Devenir parent d'adolescent

Les parents que je rencontre ont souvent l’impression de ne pas savoir comment réagir aux premiers signes de l’adolescence : leur enfant s’esquive, se mure, s’oppose, répond, ne veut rien faire, se moque de tout, et donc, leur échappe de plus en plus. Démunis face à celui qu’ils croyaient connaître et qu’ils découvrent sous un nouveau jour, ils craignent souvent de commettre des impairs et de rompre un dialogue rendu parfois fragile par les tensions qu’il génère. Comment, par conséquent, se muer en « bon parent » d’adolescent ?

Avant de répondre à cette question, il convient de rappeler que le « bon parent » n’existe pas et qu’il est dans l’ordre des choses de se voir malmener par son enfant à l’adolescence.  En outre, le comportement de ce dernier dépend d’interactions propres à chaque famille et il serait absurde de délivrer une méthode type valable pour tous les parents.

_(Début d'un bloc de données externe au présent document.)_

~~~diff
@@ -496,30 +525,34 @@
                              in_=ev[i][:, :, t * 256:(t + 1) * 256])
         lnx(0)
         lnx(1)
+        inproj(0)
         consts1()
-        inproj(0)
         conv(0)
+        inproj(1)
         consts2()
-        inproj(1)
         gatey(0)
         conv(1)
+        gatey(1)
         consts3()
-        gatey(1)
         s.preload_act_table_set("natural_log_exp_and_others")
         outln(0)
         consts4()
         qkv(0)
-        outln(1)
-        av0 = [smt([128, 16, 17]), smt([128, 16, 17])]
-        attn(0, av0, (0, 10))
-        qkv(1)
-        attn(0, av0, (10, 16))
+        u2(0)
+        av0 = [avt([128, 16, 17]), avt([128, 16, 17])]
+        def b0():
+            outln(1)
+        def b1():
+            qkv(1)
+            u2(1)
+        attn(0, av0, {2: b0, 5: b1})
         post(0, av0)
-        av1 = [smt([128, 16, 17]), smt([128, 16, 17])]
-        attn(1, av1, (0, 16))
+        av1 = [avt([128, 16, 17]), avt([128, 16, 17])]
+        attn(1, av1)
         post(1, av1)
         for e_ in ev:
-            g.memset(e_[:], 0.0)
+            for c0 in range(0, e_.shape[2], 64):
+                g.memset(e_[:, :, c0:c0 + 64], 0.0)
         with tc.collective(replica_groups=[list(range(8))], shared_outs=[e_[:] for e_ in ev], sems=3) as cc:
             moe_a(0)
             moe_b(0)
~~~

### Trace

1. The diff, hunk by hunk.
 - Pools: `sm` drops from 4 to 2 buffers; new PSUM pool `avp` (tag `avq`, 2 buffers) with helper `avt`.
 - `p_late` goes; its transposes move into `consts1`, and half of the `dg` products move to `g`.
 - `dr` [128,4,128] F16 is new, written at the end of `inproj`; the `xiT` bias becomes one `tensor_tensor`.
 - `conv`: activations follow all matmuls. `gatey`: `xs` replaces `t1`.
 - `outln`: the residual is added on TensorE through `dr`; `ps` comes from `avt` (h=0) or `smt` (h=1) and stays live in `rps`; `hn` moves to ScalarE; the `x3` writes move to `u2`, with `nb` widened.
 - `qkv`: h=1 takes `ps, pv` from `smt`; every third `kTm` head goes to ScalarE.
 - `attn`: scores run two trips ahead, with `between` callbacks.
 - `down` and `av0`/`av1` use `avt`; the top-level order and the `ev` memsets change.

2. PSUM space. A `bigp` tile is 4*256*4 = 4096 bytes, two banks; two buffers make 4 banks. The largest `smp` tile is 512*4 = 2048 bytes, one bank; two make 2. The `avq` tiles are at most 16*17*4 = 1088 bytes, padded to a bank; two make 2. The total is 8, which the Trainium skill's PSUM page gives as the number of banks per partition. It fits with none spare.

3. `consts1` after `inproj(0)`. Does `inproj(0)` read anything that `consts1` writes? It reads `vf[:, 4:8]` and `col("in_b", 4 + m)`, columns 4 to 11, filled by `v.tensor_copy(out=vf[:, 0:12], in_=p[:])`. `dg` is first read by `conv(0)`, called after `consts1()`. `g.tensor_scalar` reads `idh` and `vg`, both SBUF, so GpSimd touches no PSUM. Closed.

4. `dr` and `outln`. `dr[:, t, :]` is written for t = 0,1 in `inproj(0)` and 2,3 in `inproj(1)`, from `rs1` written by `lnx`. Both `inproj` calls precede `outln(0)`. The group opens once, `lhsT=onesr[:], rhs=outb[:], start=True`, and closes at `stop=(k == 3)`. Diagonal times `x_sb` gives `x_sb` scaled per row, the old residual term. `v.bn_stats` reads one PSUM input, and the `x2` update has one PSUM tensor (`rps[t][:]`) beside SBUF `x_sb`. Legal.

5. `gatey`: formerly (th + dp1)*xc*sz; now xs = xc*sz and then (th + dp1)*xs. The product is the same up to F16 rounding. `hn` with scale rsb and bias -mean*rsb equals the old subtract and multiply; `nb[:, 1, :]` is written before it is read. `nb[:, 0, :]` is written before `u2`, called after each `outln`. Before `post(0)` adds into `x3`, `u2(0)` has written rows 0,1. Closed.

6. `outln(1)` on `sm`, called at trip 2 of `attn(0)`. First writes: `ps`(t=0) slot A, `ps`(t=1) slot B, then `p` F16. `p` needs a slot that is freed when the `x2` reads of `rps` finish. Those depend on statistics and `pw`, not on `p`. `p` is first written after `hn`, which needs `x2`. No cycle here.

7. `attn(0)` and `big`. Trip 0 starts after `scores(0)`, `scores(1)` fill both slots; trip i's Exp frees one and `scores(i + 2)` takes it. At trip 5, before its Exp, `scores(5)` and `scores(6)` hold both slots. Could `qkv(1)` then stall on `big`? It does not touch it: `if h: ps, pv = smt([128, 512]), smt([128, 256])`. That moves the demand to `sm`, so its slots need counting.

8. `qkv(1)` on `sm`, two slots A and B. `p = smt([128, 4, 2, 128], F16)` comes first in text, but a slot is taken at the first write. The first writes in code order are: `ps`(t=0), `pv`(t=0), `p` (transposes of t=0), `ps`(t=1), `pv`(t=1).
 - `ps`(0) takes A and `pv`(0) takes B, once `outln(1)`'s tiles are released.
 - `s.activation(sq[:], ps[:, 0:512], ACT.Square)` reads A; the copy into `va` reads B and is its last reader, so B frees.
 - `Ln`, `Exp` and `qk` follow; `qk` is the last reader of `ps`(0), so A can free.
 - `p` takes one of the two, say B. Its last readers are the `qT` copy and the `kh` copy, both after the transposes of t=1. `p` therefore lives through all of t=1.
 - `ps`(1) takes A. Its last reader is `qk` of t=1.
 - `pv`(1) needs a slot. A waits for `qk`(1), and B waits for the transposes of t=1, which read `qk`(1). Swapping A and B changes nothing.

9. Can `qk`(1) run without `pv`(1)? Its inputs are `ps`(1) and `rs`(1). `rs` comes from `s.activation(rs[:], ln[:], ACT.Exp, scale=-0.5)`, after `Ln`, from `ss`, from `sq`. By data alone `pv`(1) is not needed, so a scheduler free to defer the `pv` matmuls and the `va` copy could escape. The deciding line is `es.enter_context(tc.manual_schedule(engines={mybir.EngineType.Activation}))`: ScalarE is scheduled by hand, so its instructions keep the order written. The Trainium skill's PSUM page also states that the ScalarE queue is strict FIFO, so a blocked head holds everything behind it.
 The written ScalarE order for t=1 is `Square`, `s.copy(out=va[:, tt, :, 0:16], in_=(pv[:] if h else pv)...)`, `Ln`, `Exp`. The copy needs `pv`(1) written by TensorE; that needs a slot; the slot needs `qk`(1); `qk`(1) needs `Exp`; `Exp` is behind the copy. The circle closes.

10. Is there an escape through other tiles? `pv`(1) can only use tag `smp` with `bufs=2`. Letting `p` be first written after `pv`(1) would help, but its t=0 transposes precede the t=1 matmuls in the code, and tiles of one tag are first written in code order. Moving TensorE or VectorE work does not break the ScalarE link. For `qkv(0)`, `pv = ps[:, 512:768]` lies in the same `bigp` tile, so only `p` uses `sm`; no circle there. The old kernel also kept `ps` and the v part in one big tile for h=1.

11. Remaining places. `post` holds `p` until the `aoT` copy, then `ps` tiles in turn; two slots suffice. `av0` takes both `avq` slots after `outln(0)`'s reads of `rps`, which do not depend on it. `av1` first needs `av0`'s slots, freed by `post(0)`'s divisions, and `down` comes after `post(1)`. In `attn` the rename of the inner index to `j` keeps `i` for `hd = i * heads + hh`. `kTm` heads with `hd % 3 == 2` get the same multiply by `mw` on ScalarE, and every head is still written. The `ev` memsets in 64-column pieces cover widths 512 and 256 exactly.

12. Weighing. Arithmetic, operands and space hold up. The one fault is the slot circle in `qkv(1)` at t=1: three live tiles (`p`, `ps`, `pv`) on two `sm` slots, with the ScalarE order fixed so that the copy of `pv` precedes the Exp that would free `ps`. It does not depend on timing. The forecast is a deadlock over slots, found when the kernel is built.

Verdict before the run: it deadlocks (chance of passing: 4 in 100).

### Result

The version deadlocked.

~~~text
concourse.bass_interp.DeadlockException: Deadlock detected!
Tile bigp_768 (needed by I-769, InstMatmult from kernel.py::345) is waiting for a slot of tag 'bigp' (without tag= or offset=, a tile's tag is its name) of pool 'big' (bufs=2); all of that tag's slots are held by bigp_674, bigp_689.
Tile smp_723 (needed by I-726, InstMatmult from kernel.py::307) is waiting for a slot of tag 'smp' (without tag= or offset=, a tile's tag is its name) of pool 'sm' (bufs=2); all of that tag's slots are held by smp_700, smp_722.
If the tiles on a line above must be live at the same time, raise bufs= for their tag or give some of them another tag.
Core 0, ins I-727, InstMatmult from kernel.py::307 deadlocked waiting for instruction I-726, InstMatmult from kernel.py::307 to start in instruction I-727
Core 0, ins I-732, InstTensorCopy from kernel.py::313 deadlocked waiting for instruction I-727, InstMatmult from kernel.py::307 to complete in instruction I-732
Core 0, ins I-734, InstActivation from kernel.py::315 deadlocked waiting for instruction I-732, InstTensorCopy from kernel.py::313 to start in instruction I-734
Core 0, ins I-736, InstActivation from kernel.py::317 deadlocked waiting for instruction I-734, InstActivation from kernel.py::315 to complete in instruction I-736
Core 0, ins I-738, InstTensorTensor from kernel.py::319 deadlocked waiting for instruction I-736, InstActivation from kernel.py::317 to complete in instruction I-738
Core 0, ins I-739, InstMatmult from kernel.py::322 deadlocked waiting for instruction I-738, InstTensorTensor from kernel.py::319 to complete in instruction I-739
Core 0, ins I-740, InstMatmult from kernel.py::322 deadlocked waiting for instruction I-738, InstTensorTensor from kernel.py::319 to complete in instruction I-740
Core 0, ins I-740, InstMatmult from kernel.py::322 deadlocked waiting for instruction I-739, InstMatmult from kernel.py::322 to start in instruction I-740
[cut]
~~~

Cependant, ce constat ne dispense pas de donner quelques conseils à ceux qui souhaiteraient mieux saisir ce qui se joue à l’adolescence et qui voudraient parvenir à prendre le recul qui fait souvent défaut dans la gestion des relations  familiales.

Pour ce faire, nous reprendrons ici les 10 recommandations adressées aux parents par les pédopsychiatres Philippe Jeammet et Denis Brochereau,  dans leur ouvrage La Souffrance des adolescents (La Découverte, 2007).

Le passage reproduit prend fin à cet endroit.